(Provided records Opens)

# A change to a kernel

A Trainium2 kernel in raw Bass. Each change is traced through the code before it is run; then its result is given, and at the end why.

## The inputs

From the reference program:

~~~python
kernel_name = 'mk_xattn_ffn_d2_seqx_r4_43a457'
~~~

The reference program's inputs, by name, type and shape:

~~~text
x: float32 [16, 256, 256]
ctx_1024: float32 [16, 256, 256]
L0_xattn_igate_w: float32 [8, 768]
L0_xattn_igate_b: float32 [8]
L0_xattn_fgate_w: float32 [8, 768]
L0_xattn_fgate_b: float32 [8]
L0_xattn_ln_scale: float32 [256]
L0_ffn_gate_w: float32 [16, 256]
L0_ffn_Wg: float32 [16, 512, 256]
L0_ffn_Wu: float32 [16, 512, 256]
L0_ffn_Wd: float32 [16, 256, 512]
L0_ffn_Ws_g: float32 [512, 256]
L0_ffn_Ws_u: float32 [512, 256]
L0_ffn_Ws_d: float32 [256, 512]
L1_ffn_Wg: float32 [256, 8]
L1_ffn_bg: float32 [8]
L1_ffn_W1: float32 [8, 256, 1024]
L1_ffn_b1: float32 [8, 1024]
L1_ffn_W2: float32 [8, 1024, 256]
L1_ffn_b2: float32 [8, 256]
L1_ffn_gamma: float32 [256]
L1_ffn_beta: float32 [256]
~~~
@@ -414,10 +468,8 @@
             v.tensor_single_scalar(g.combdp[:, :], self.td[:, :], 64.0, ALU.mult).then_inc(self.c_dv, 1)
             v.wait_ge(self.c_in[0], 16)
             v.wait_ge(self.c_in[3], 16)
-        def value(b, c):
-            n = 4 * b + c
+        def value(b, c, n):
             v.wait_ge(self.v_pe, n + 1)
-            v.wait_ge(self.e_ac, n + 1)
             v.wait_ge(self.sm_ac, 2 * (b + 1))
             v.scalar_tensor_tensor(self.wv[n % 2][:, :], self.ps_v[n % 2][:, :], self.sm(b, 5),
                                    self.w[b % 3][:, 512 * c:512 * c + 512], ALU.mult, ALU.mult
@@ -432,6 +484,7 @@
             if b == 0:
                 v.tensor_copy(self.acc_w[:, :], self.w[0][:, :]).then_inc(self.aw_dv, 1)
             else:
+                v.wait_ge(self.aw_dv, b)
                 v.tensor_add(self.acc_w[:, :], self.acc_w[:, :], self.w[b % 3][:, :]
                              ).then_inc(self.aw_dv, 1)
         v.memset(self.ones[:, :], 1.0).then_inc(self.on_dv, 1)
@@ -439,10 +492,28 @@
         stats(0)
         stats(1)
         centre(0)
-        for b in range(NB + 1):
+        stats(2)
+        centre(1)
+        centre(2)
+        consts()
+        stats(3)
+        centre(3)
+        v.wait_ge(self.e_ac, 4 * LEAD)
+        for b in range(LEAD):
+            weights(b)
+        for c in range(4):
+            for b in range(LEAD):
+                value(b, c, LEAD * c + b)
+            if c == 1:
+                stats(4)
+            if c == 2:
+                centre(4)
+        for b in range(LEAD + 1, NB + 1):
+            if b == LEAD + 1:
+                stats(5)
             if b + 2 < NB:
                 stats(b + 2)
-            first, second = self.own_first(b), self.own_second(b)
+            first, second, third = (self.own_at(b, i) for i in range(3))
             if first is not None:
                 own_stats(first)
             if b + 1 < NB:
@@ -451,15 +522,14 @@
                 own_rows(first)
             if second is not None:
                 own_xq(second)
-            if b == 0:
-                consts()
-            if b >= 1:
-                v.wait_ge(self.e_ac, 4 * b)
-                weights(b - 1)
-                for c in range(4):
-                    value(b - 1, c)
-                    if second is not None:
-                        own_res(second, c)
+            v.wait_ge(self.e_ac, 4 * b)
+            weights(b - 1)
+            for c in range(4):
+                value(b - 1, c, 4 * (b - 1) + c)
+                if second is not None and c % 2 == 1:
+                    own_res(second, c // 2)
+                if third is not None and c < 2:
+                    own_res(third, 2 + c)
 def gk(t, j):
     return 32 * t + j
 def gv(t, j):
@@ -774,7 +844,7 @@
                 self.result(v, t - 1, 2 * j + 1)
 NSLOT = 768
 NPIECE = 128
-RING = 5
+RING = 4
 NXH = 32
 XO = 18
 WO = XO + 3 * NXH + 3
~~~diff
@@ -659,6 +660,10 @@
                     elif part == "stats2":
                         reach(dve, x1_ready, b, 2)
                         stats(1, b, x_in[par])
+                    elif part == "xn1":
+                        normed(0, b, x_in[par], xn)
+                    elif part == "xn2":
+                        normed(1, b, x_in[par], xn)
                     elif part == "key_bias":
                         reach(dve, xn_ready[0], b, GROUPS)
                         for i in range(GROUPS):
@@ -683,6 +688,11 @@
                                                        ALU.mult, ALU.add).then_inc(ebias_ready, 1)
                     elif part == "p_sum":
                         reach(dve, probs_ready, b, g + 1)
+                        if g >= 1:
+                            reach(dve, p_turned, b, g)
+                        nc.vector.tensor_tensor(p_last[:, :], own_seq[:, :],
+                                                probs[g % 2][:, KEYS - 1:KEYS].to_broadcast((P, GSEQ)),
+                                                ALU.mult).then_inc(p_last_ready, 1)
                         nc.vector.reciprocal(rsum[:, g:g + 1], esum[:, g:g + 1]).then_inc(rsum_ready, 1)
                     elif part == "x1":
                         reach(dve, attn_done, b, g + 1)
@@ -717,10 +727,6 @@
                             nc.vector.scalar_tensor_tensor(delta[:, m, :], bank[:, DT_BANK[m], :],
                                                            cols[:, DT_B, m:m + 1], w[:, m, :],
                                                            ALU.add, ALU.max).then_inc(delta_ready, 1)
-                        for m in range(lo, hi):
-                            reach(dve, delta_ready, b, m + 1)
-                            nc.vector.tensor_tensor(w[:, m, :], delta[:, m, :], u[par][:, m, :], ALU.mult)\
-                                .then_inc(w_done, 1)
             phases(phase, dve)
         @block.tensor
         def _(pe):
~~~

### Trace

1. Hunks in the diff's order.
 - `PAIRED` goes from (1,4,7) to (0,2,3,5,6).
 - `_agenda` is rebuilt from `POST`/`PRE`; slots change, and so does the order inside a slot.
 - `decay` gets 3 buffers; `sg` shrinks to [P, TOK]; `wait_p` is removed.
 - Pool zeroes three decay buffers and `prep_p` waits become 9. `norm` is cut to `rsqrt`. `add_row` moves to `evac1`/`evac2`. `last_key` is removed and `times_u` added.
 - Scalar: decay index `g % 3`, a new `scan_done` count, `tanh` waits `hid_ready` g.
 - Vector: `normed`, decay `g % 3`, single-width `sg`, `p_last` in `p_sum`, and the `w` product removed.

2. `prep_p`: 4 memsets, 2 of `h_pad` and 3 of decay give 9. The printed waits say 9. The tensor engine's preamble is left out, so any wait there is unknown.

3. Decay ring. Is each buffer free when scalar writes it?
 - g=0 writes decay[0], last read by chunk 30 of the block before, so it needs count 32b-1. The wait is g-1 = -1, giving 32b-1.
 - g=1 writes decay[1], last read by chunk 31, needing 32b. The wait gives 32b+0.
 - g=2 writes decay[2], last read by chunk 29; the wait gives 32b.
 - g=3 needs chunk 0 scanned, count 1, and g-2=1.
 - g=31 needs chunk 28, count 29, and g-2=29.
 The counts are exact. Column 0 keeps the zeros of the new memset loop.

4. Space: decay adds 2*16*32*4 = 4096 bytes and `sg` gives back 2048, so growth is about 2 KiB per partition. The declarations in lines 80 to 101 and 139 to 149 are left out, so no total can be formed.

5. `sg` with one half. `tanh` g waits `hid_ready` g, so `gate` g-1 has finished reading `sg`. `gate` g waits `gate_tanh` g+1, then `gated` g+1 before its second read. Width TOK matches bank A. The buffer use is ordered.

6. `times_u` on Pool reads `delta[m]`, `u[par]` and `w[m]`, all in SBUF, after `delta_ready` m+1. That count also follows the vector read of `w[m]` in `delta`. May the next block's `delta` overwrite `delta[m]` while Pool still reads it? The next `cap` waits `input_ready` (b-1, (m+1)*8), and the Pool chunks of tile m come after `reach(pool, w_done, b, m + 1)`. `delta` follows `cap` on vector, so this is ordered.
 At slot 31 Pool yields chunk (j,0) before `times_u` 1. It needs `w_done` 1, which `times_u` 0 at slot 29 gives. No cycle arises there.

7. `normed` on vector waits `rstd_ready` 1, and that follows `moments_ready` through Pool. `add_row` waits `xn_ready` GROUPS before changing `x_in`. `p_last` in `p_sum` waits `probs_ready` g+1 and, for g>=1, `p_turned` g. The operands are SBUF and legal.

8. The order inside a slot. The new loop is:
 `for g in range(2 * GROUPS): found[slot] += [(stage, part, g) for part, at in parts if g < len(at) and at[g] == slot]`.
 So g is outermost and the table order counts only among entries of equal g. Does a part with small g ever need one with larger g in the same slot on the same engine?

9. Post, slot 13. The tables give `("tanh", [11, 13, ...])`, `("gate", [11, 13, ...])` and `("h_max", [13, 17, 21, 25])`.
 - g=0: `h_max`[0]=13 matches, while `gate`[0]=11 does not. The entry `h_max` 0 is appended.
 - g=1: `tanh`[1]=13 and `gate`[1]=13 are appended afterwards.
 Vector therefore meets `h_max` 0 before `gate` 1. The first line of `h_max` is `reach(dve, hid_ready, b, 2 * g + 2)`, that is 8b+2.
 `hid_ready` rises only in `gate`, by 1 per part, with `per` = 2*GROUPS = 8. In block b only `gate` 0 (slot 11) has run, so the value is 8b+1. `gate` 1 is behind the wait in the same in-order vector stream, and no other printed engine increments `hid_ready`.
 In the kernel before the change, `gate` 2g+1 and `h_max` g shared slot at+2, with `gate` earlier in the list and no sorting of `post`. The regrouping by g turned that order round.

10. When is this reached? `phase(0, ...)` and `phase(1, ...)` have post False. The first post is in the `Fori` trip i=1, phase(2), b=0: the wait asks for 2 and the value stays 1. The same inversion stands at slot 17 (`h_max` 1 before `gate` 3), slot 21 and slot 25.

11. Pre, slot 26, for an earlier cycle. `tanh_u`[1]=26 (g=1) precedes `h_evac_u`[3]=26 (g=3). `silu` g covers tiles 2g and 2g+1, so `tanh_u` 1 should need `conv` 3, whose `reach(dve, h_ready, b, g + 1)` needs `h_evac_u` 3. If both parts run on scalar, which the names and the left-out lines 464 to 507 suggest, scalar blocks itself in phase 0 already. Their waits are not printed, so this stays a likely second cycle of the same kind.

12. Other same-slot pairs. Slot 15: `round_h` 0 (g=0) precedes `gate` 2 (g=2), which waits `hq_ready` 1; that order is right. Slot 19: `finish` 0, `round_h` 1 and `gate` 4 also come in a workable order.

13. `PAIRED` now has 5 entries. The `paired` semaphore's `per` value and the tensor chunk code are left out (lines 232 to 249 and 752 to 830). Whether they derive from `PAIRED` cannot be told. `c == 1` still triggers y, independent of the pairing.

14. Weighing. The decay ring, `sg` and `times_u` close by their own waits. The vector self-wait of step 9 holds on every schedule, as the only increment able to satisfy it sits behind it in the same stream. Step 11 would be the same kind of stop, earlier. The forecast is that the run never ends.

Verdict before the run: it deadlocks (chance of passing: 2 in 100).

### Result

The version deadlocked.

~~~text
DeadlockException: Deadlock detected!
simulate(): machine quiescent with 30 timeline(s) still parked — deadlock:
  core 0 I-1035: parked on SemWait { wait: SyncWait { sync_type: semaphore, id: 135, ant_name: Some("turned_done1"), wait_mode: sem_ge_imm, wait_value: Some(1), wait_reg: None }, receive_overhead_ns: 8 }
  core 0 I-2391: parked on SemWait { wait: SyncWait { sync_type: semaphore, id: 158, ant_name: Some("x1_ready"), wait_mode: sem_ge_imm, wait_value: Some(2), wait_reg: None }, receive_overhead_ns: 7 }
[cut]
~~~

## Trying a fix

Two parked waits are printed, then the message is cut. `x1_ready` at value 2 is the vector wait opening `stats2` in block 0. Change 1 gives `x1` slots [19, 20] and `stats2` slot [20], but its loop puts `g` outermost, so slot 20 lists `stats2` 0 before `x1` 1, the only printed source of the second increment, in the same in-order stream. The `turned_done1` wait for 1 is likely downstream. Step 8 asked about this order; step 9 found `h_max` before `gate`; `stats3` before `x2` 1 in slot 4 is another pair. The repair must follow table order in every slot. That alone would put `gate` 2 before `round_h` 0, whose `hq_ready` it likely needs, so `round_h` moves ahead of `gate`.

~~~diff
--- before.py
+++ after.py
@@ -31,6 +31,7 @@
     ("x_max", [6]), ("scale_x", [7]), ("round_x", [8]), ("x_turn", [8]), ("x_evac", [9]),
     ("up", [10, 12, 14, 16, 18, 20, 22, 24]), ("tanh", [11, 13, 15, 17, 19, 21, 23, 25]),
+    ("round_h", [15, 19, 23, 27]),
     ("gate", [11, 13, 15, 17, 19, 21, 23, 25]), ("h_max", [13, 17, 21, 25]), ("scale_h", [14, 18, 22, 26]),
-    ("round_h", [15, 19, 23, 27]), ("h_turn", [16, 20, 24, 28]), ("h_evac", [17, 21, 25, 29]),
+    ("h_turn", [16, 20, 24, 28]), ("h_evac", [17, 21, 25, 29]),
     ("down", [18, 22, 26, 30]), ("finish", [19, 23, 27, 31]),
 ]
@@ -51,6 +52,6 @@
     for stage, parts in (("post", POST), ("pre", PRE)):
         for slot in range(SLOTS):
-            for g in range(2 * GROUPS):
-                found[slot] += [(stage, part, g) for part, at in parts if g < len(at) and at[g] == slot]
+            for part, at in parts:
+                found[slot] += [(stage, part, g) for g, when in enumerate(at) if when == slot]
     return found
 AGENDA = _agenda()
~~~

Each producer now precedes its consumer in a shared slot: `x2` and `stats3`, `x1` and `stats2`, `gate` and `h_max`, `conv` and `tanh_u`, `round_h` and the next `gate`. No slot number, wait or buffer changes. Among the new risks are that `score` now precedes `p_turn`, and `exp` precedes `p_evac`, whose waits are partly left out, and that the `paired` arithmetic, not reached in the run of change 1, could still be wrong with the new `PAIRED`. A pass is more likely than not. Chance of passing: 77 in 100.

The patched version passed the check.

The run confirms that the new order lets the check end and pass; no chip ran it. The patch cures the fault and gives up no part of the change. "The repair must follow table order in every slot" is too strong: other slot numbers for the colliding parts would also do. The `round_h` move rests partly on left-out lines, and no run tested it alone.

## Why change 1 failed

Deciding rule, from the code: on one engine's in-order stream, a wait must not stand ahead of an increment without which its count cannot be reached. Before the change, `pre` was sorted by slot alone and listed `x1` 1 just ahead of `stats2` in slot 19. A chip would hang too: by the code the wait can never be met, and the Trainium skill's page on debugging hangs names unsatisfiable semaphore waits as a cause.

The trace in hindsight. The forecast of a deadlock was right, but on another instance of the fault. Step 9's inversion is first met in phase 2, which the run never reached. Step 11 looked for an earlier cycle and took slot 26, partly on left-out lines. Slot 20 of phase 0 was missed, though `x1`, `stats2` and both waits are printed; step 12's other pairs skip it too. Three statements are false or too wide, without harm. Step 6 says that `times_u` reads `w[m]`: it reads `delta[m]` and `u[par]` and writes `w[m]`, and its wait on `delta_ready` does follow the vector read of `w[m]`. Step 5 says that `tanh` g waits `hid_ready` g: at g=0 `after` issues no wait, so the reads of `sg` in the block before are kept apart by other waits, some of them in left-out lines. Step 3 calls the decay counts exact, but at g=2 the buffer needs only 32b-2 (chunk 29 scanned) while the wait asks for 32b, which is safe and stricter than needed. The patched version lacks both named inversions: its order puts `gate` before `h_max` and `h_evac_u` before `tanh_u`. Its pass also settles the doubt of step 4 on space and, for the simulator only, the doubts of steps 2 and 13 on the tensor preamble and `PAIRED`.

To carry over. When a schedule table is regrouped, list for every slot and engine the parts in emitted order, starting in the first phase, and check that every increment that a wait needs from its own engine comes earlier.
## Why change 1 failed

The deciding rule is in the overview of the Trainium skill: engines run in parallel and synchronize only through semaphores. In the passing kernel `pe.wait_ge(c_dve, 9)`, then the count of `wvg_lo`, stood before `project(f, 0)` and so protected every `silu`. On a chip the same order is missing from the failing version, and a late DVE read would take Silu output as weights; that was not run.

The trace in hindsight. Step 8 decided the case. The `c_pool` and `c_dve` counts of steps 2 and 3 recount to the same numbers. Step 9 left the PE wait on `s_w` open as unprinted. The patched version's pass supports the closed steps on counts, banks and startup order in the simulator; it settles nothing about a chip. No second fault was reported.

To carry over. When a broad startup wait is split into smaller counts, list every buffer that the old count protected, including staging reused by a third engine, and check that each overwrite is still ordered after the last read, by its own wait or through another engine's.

(Provided records Closes)

● **Your task**:
Copy all lines from the data above that contain the word "entries".

● **Task answer**:
 So g is outermost and the table order counts only among entries of equal g. Does a part with small g ever need one with larger g in the same slot on the same engine?
13. `PAIRED` now has 5 entries. The `paired` semaphore's `per` value and the tensor chunk code are left out (lines 232 to 249 and 752 to 830). Whether they derive from `PAIRED` cannot be told. `c == 1` still triggers y, independent of the pairing.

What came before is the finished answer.